(Stored data)
+++

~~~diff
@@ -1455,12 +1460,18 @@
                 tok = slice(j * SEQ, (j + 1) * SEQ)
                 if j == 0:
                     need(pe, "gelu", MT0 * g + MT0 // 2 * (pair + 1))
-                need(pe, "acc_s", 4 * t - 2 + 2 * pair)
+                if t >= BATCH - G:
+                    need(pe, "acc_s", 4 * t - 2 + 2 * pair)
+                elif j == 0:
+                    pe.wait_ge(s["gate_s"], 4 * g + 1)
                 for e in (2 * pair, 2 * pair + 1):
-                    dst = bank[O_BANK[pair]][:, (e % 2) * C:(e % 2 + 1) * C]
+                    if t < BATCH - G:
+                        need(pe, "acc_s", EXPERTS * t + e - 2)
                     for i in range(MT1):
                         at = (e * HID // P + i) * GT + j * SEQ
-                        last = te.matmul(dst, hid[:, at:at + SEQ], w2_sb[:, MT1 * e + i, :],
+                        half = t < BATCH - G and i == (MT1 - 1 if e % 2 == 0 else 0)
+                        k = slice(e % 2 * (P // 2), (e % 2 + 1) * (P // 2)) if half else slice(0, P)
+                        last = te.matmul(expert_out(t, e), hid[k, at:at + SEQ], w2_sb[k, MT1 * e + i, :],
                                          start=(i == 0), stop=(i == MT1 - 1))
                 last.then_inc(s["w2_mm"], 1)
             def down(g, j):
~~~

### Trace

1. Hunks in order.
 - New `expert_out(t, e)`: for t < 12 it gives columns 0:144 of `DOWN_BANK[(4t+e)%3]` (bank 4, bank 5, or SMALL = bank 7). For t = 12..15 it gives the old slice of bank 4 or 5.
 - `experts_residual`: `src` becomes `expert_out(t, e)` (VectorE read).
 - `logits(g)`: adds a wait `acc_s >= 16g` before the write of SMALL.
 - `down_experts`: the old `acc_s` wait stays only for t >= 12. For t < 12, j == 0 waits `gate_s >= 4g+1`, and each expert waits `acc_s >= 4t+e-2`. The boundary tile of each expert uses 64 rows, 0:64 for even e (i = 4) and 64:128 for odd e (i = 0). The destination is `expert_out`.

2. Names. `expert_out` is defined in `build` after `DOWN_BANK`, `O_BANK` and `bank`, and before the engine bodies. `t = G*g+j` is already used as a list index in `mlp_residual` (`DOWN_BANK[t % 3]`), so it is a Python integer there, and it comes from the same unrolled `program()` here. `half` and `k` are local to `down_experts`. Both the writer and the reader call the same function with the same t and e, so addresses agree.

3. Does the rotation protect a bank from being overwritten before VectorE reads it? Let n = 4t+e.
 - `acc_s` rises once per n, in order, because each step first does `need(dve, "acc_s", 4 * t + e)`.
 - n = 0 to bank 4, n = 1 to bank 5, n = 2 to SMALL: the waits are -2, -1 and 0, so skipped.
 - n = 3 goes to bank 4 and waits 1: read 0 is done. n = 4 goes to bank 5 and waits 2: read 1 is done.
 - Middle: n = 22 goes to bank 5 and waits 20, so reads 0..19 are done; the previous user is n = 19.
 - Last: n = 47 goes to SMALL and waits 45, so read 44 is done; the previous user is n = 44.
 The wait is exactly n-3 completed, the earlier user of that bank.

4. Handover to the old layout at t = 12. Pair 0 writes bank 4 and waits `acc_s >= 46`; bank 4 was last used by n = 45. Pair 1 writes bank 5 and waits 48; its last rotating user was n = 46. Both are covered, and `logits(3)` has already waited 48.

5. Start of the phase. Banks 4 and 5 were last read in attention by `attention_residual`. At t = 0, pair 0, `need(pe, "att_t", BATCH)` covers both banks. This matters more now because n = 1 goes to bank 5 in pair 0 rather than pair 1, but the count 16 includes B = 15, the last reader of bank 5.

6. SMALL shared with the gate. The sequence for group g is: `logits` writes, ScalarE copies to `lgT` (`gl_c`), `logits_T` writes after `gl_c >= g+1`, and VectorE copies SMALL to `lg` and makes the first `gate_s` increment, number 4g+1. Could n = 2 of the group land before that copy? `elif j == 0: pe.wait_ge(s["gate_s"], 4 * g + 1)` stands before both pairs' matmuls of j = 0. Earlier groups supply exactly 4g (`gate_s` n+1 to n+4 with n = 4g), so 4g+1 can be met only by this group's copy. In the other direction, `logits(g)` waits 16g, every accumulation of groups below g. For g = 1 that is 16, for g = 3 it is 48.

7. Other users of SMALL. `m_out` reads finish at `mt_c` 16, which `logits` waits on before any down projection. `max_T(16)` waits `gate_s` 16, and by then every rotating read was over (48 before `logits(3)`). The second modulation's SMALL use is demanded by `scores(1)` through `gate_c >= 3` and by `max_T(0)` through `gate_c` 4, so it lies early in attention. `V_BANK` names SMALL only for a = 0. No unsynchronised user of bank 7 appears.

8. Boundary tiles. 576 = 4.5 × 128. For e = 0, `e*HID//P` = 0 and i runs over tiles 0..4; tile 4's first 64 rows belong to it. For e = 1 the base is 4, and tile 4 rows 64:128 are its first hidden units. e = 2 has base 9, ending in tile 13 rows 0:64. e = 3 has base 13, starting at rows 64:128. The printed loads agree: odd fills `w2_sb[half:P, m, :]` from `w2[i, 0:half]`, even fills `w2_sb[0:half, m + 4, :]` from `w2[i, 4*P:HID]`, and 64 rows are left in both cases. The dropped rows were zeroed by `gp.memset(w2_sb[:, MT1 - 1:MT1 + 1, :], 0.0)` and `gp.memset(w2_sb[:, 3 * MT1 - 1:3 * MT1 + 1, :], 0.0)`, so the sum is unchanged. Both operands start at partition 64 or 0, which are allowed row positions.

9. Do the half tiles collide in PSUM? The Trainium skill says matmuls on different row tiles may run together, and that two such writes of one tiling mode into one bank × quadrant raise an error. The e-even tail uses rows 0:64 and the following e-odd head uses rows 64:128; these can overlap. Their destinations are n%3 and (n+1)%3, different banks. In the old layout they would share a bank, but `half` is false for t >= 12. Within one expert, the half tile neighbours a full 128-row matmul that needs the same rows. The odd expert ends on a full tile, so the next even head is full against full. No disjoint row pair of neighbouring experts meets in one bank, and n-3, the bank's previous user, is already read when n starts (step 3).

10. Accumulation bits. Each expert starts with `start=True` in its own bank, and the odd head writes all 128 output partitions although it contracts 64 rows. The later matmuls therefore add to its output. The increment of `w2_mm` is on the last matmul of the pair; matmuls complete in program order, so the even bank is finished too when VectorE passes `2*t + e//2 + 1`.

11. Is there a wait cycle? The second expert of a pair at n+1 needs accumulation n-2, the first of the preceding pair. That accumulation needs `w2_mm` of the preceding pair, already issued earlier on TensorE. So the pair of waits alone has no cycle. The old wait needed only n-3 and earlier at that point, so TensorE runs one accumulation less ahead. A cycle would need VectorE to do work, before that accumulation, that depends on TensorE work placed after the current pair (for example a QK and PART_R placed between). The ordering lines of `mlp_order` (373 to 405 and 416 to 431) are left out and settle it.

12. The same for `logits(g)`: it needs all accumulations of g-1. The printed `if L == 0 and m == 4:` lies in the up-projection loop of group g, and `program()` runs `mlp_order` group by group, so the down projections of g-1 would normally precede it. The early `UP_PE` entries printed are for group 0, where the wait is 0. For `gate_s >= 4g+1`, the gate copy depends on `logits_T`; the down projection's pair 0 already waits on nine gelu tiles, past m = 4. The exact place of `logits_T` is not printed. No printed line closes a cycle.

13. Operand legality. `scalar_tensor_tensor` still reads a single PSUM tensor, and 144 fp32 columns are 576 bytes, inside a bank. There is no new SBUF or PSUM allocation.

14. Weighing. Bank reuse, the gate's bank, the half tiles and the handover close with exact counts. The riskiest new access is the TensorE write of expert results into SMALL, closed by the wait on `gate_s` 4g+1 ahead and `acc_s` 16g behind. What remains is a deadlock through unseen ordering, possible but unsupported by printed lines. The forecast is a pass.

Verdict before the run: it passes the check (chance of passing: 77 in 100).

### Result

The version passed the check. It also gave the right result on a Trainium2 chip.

+++

Prompt:
Write out only the lines that run from the line containing "7. Other users" through the line containing "8. Boundary tiles.", both included, exactly as they appear above.

Result for this task:
7. Other users of SMALL. `m_out` reads finish at `mt_c` 16, which `logits` waits on before any down projection. `max_T(16)` waits `gate_s` 16, and by then every rotating read was over (48 before `logits(3)`). The second modulation's SMALL use is demanded by `scores(1)` through `gate_c >= 3` and by `max_T(0)` through `gate_c` 4, so it lies early in attention. `V_BANK` names SMALL only for a = 0. No unsynchronised user of bank 7 appears.

8. Boundary tiles. 576 = 4.5 × 128. For e = 0, `e*HID//P` = 0 and i runs over tiles 0..4; tile 4's first 64 rows belong to it. For e = 1 the base is 4, and tile 4 rows 64:128 are its first hidden units. e = 2 has base 9, ending in tile 13 rows 0:64. e = 3 has base 13, starting at rows 64:128. The printed loads agree: odd fills `w2_sb[half:P, m, :]` from `w2[i, 0:half]`, even fills `w2_sb[0:half, m + 4, :]` from `w2[i, 4*P:HID]`, and 64 rows are left in both cases. The dropped rows were zeroed by `gp.memset(w2_sb[:, MT1 - 1:MT1 + 1, :], 0.0)` and `gp.memset(w2_sb[:, 3 * MT1 - 1:3 * MT1 + 1, :], 0.0)`, so the sum is unchanged. Both operands start at partition 64 or 0, which are allowed row positions.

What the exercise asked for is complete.